Une hypothèse sur des kits d’appropriation de sujets pour faire soi-même des événements, réunions, conférences… de la production “clés en main” pour des personnes intéressées. Ces formats c’est quelque chose qu’on peut aussi mettre maintenant dans les cahiers des charges de nos études pour que ce soit systématique. 

La formation de pairs à pairs avec visite de terrain, c’est quelque chose qui est revenu, même si les outils numériques permettent beaucoup de choses, le contact et l’échange de pairs à pairs de l’expérience, c’est quelque chose qui est énormément recherché. 

Et enfin vu qu’on s’est confronté rien que sur cette étude là, à ne pas avoir assez bien analysé les besoins, en général à l’ADEME on travaille sur des sujets mais qui ne répondent parfois pas à des besoins terrains, mais on a besoin nous d’être dans la prospective et d’être précurseurs, cependant parfois il manque des choses.

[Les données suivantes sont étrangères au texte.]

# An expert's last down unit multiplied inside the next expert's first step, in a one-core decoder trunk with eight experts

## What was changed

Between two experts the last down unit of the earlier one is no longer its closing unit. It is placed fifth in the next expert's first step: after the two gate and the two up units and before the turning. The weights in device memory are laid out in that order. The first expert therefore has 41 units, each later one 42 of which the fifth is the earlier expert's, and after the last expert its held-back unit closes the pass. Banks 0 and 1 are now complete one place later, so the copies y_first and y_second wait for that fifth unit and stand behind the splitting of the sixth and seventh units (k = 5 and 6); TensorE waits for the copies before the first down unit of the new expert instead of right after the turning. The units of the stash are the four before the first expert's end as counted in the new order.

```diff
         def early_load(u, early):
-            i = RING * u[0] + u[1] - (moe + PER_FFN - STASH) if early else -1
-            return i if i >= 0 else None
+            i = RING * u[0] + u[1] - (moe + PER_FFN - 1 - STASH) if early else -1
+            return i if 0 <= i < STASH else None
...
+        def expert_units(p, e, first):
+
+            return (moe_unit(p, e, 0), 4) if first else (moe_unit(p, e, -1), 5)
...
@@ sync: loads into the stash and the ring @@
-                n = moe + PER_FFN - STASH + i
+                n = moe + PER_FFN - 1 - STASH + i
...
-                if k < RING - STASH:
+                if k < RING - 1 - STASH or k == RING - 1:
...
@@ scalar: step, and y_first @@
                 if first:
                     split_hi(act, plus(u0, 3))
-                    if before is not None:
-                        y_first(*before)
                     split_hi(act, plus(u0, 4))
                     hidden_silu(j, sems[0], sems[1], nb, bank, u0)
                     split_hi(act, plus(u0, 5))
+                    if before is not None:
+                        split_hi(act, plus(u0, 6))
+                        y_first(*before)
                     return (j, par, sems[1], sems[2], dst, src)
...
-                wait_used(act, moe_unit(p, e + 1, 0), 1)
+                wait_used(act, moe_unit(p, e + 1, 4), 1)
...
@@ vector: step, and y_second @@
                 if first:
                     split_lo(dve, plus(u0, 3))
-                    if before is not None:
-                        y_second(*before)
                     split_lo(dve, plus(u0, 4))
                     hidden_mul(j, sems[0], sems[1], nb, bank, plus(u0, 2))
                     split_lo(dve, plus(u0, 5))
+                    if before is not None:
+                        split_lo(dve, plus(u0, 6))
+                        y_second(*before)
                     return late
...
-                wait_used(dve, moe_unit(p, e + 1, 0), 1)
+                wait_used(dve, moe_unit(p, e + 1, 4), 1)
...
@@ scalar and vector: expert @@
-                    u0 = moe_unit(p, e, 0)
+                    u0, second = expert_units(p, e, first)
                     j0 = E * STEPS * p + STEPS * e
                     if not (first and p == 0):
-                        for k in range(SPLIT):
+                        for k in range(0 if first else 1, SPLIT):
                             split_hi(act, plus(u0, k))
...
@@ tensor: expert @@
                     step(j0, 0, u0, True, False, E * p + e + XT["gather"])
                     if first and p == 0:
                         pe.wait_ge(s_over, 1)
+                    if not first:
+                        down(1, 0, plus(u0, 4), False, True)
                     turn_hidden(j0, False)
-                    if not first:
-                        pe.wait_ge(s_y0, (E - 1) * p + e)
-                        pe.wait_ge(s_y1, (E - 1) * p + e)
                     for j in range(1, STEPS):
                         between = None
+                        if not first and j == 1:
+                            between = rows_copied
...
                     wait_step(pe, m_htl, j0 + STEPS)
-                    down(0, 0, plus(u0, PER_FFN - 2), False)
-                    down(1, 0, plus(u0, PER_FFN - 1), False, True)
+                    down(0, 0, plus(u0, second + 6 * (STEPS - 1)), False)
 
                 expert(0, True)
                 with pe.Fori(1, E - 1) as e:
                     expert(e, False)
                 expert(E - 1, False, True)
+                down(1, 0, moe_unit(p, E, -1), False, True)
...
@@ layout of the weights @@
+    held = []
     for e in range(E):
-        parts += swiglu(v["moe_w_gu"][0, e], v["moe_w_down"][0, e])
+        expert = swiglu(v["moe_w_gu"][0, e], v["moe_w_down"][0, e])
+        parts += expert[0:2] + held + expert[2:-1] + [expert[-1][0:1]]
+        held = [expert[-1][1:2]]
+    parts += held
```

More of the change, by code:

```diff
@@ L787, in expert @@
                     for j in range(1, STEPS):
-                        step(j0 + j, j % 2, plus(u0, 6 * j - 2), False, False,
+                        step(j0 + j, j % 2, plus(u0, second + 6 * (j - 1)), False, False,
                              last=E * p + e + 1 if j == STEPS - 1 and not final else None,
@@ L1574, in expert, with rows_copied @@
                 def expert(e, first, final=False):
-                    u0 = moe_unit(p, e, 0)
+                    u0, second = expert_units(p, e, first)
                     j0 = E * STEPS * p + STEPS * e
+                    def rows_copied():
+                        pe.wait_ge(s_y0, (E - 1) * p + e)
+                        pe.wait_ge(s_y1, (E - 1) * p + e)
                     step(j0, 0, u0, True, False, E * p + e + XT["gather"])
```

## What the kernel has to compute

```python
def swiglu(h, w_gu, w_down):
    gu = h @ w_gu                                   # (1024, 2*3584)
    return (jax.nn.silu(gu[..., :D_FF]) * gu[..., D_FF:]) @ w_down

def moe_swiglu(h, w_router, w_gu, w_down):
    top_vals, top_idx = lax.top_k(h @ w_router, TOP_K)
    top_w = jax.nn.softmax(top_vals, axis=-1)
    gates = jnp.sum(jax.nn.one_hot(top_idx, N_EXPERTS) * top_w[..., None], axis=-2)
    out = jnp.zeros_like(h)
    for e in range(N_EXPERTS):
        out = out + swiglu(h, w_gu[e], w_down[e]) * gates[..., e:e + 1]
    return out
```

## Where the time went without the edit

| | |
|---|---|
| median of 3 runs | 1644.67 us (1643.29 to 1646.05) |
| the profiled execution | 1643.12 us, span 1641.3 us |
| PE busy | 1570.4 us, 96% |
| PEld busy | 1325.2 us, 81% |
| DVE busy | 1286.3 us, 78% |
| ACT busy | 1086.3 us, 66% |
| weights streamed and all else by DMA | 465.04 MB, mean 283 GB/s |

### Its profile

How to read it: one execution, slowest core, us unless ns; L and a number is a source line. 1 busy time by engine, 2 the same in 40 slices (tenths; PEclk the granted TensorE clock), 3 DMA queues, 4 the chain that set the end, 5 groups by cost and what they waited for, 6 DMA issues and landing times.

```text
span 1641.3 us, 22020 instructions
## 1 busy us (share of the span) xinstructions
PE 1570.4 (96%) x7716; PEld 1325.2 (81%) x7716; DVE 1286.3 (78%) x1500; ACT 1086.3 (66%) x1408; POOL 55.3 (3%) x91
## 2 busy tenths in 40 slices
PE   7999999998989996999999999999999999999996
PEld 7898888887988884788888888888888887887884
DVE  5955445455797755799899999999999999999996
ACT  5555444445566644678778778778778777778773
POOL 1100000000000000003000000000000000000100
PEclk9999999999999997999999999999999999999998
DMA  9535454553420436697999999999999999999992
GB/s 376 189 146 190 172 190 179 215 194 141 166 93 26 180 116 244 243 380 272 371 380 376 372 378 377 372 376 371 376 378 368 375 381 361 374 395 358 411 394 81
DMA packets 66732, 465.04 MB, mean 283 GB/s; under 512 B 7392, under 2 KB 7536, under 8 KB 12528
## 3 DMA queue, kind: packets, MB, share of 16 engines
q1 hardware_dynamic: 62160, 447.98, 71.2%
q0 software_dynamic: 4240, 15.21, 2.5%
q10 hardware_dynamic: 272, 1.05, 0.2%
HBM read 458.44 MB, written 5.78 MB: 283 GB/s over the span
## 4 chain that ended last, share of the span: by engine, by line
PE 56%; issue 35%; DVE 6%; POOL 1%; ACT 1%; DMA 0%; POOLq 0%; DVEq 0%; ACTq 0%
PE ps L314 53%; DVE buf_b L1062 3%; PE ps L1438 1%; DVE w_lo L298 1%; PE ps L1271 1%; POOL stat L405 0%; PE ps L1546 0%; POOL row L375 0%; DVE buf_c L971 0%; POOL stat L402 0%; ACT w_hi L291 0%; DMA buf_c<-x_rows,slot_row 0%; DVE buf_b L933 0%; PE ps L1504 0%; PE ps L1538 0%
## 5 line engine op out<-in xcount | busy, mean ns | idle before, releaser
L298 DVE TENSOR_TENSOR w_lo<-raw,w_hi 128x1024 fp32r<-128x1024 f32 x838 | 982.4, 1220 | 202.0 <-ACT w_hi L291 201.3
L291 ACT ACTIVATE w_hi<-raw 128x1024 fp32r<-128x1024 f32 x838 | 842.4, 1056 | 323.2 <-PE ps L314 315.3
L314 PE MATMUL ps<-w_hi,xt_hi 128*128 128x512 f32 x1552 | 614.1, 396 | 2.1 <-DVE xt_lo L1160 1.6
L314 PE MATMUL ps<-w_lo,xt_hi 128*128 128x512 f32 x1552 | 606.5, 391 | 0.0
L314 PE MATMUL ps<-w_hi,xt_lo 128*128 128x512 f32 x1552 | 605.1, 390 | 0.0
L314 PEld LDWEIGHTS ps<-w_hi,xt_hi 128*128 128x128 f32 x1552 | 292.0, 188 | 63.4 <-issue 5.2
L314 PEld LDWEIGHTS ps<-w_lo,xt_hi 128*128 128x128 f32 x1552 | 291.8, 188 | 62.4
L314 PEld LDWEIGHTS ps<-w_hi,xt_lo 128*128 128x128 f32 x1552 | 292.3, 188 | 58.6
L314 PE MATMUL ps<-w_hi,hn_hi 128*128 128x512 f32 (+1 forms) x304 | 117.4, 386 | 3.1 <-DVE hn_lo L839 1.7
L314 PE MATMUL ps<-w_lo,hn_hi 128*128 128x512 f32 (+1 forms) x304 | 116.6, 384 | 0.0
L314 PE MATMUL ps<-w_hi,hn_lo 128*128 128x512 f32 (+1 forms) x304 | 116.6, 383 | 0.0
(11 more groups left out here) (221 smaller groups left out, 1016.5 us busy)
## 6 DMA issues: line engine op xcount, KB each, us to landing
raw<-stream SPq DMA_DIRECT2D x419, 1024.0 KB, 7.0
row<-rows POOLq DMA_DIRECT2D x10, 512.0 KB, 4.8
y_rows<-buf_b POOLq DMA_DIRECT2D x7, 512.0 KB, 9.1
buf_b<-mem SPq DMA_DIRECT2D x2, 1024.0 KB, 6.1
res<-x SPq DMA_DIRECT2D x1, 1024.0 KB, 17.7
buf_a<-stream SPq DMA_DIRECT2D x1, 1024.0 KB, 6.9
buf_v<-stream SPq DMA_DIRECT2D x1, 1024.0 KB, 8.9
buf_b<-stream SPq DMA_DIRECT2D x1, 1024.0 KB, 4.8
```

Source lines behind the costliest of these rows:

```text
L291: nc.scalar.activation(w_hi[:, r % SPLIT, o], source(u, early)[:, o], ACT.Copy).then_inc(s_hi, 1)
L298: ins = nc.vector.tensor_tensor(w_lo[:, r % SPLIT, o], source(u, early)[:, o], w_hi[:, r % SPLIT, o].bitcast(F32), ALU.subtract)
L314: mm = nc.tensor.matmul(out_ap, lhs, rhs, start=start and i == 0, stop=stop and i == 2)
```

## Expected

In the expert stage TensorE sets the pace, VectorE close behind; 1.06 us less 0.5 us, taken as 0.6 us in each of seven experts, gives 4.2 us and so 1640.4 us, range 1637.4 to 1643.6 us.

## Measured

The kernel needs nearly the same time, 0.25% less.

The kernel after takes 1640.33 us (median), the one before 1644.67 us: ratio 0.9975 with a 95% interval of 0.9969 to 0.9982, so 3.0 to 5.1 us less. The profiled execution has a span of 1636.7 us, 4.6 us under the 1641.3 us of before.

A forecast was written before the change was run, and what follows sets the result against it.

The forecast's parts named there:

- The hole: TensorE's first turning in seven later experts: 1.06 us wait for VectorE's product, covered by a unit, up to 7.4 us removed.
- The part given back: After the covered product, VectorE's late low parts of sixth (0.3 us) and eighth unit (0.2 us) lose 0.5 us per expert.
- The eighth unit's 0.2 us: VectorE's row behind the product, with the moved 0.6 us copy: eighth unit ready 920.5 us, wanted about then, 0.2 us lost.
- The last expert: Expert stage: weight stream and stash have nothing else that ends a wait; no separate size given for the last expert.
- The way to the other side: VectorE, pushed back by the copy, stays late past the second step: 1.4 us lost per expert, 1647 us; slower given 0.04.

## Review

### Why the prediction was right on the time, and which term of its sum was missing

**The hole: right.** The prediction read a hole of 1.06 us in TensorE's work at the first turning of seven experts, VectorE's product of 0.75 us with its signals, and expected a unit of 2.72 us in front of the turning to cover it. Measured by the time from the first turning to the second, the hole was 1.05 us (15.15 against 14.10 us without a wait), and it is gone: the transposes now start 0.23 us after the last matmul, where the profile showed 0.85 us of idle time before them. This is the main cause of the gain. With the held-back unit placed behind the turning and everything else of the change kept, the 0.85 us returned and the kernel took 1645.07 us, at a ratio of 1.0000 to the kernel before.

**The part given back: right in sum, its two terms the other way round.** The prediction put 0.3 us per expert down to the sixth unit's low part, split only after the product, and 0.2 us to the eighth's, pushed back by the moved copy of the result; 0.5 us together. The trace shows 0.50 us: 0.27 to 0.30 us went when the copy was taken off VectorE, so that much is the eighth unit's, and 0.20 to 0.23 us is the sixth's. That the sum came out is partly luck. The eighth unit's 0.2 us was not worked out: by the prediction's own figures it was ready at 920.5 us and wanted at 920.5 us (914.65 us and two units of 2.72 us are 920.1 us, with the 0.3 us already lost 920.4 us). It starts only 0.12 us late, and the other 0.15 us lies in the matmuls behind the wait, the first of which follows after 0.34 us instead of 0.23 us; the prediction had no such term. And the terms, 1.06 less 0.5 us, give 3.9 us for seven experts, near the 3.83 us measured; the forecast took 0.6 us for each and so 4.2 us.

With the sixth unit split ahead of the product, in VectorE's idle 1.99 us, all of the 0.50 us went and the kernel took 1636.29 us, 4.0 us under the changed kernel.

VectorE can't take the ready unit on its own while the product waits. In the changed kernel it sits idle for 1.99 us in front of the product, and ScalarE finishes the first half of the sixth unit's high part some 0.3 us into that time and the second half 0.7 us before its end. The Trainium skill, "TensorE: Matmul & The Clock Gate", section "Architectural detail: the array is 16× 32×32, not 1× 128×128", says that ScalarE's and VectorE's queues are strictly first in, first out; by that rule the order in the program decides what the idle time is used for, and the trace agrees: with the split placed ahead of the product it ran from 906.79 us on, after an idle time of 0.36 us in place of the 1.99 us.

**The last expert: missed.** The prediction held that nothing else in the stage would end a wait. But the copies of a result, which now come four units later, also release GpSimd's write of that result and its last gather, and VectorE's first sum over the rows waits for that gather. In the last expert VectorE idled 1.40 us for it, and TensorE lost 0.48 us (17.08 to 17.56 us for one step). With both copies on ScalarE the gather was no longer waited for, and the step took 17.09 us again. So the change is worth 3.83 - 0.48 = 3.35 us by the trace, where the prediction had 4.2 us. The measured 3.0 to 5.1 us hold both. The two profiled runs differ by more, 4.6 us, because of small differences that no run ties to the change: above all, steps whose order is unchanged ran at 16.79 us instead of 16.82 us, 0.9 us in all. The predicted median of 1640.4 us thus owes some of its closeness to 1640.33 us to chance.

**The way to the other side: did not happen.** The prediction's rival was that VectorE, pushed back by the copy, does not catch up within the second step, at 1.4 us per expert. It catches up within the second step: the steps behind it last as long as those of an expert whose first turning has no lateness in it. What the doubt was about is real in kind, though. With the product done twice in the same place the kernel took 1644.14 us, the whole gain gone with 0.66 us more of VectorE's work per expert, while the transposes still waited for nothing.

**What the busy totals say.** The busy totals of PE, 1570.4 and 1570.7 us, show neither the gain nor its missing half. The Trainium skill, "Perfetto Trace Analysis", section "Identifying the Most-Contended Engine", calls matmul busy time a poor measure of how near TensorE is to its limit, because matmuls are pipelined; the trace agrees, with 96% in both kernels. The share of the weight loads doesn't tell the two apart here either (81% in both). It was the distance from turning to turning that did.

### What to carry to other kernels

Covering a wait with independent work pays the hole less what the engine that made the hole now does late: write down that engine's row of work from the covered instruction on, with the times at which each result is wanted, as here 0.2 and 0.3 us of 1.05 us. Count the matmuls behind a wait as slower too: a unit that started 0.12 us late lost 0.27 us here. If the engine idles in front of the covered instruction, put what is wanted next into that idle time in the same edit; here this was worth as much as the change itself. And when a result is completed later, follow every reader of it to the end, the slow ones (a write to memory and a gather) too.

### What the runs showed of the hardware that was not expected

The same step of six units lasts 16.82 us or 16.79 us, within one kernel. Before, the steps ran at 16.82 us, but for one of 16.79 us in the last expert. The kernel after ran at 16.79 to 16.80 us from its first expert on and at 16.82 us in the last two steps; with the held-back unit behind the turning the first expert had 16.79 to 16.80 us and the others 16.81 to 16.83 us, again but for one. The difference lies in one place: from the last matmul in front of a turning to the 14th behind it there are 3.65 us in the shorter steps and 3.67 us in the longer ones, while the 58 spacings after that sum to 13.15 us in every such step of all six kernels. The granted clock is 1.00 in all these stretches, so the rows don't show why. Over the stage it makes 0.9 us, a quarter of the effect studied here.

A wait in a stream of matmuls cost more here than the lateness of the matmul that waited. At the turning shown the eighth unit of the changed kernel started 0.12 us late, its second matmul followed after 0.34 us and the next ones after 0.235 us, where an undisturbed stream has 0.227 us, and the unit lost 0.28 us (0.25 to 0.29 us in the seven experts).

Et ça on s’est appuyé sur la remontée de besoins via un chatbot qui permettrait aussi sur des questions très simples de vulgarisation d’orienter vers des études déjà produites. 

Ça c’est une deuxième étape un peu longue. 

La troisième c’est l’étape de prototypage et de tests de ces outils pour ensuite les intégrer et les diffuser surtout, et voir ils intéressent d’autres personnes aussi. Ce qu’on a décidé c’était d’avoir des outils et une “méthodologie complètement documentée et open source pour qu’elle soit reproductible et reproduite. On n’est pas les seuls à l’ADEME à produire des études, même on est pas les seuls à produire du savoir, et ce dont on se rend compte c’est que ce savoir est souvent pas ou mal diffusé donc autant organiser ce canal de diffusion tout en étant un peu vulgarisé. 

Là c’était la partie finale, on avait commencé avec FUTUR.E.S, on conclut avec FUTUR.E.S, là aussi avec une salle très éclectique de communicants, publicitaires, etc. on a refait le test de ces outils, de cette démarche, et donc re-validé qu’il fallait créer des savoirs mais si ces derniers ne sont pas lus, pas diffusés ou mal diffusés il n’y avait aucun intérêt.

Et donc si on voulait avoir une influence sur les imaginaires il fallait maquetter différemment tout ça.